Promotional Spotlight Special Edition: Chestnut Hill Local
Promotional Spotlight Special Edition: Chestnut Hill Local
We’re not in Kansas Anymore
Written by John Derr
Publisher, Chestnut Hill Local
In The Wizard of Oz, when the clouds darkened and the wind kicked up and the big storm came, Dorothy had no choice but to run inside the house to her room and hunker down. Most small businesses and restaurants know how she must have felt in that moment. When the ordered shutdowns occurred as a result of the pandemic, small business owners had little recourse but to close their doors and wait out the tempest.
Like Dorothy and Toto in the twister, business owners were shaken, spun around, rattled to their cores, and awash in uncertainty of when this horrific ride would end and where they would be when it did.
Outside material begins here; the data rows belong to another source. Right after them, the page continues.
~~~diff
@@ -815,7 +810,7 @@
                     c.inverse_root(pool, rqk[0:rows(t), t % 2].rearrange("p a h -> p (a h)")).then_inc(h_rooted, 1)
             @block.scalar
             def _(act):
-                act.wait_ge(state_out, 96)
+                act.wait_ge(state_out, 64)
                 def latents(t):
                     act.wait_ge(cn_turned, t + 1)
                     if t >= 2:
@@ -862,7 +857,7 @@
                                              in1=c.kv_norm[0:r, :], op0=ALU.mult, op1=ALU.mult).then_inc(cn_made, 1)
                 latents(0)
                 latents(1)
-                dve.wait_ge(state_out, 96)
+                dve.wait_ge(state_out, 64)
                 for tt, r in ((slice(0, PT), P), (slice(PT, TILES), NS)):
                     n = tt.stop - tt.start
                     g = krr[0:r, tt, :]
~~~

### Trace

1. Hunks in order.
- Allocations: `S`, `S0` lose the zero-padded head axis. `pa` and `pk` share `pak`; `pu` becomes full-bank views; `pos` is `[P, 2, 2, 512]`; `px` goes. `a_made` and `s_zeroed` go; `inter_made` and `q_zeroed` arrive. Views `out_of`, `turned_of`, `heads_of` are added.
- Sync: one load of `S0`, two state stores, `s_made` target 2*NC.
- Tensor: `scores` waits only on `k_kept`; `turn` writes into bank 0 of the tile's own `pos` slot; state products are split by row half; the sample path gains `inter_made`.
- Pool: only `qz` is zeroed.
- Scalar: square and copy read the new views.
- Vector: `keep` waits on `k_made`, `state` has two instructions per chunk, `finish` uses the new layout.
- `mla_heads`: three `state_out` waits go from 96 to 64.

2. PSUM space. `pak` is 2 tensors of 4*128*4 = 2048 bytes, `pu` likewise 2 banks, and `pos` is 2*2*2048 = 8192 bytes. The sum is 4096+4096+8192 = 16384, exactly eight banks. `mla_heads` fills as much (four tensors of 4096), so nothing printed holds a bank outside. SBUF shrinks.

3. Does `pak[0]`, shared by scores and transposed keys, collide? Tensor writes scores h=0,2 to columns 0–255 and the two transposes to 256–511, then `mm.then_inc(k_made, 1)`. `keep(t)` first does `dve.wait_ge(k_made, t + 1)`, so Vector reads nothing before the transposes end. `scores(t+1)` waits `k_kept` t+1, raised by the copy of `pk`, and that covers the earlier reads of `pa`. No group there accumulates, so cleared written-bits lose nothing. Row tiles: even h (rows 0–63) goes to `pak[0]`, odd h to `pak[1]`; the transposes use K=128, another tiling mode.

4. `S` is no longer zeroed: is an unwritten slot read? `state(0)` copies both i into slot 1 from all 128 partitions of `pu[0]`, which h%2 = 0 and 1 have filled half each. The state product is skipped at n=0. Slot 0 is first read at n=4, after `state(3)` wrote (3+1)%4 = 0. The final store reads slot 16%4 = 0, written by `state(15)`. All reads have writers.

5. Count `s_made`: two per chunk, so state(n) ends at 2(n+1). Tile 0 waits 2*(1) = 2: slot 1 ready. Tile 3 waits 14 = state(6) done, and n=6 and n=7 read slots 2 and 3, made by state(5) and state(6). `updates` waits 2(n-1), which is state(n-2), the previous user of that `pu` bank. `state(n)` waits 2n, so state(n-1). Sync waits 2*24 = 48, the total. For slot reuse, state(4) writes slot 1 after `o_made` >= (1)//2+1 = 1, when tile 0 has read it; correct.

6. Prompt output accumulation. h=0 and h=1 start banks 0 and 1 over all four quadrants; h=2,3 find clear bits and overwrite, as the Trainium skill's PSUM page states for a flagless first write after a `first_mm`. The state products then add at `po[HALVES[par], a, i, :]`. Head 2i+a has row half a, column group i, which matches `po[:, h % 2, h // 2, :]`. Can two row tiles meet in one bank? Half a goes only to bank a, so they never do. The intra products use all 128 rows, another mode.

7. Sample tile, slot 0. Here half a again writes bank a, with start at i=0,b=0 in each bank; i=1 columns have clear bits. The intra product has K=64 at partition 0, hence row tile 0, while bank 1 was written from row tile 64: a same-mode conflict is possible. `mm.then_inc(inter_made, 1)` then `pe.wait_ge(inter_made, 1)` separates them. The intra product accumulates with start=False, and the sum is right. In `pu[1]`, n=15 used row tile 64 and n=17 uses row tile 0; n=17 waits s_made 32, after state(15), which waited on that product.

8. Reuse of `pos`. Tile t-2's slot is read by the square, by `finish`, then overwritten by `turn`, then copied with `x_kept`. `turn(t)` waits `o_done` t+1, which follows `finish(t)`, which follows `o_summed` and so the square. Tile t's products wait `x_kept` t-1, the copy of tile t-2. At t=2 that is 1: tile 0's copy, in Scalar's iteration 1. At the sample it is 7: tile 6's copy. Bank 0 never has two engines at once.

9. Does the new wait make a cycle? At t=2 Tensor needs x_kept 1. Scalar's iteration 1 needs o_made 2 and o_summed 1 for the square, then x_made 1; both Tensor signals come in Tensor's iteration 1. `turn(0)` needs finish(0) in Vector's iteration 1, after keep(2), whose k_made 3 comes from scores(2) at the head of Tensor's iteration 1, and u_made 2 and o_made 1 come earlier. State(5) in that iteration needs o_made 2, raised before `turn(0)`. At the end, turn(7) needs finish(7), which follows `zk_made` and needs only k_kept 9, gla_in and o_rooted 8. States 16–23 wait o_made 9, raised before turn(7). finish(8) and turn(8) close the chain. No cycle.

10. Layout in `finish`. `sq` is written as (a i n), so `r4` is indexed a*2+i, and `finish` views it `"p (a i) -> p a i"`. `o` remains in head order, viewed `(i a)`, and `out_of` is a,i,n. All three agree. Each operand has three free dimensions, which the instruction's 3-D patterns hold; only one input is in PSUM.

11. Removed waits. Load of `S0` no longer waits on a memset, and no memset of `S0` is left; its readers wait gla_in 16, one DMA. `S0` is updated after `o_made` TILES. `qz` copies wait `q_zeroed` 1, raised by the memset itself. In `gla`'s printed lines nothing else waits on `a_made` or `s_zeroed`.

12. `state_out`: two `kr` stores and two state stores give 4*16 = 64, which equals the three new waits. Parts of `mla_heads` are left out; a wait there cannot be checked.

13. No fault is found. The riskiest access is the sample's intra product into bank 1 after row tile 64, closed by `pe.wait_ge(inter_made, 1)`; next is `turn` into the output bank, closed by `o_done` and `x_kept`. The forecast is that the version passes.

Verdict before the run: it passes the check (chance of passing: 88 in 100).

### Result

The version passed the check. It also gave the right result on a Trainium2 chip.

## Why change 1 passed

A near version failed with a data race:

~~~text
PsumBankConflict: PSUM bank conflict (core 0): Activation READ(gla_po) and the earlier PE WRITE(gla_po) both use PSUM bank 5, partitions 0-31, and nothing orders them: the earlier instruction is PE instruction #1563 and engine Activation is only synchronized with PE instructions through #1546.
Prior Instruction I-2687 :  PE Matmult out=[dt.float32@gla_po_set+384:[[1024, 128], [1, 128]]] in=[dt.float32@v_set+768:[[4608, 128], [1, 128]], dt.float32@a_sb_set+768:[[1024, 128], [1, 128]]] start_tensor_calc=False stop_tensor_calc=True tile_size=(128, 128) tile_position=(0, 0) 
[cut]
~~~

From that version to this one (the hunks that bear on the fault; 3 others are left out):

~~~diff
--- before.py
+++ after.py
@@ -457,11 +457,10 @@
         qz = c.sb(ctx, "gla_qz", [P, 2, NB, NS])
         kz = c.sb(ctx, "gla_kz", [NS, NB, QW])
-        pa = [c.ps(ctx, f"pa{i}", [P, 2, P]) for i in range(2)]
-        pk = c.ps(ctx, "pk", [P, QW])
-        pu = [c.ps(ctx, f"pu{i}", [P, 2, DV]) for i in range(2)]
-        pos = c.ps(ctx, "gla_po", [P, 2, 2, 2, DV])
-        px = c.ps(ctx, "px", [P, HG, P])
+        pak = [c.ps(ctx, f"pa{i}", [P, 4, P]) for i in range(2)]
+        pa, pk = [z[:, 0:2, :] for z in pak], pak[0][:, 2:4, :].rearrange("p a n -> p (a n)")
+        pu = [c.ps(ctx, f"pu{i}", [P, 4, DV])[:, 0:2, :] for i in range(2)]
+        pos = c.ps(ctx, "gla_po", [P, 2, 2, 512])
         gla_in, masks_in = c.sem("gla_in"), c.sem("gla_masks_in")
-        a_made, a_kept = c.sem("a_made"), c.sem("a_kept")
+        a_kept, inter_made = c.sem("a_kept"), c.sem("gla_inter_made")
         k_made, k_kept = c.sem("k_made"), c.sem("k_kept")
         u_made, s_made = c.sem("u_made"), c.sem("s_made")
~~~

Unfortunately for shop owners and restaurateurs, other than the fact that none of us are in Kansas anymore, this is where the analogy ends. Dorothy opened her door to a bright, colorful, and carefree world. Store owners are facing a different reality when they open their doors once again to the public. Perhaps the only similarity is that, like Dorothy, they too are asking the question, “How do I get back?”
For Dorothy there was a yellow brick road for her to follow that would eventually lead to her means of getting home. For businesses coming out of the lockdown, there is no clear path.
We as advertising and marketing professionals must be to local businesses what the Lollipop Guild was to Dorothy in pointing the way, and what Glinda the Good Witch was in watching over them along the way. This is an opportunity and a responsibility.
As Philadelphia was preparing to move into the governor’s green phase, the Chestnut Hill Local started laying some yellow bricks. We sponsored two separate webinars for local businesses: “Marketing Your Way out of the Crisis” by Gordon Borrell and “Reinforcing your Connection to the Community” by Dr. Renee Tacka. Much of the content of these webinars focused on effective messaging a business should employ and the progression of that ad messaging, from “Here’s what we are doing to make sure you are safe in our store,” to “We’re open and here are our hours,” to “Here is a special offer.”
In another effort to help businesses communicate to the community and to customers and prospects effectively throughout the re-opening period, we created a special 10-week advertising plan called “We’re Back.” The program includes three different size options, all at deeply discounted prices. Each bundled package includes full color, digital advertising and the ability to double the size of an ad once or twice during the period, depending on the option selected. We have only begun selling this, as Philadelphia does not move to “green” until July 3, but early reaction has been positive.
Small businesses are going to need help from their local newspapers in these unprecedented times. Something like the “We’re Back” program may not be the right thing for your paper, but in keeping with the Wizard of Oz theme, here are four things to keep in mind when creating a program for businesses coming out of lockdown:
Have a brain. Think about what is going to get results for the customer. Ultimately, that’s the only way for the newspaper to be successful. Selling the business one ad or making them part of a group ad or gang ad is not always the best thing for the advertiser. Be willing to trade rate for frequency. In the case of “We’re Back,” the vast majority of advertisers who take advantage of it were not going to run 10 consecutive ads. Most would have run zero to four. All of the advertisers who sign up for “We’re Back” will spend more with the newspaper than they were planning to over that period. If there are those who would be spending less, you can always add features to at least keep the spend, on an individual basis. Ultimately, the newspaper gets more revenue and the advertiser gets the frequency and size plus digital exposure they need to get response, which keeps them in play for future advertising and programs. So, use your head and start with, “What is going to get response for the advertiser?” and work from there up.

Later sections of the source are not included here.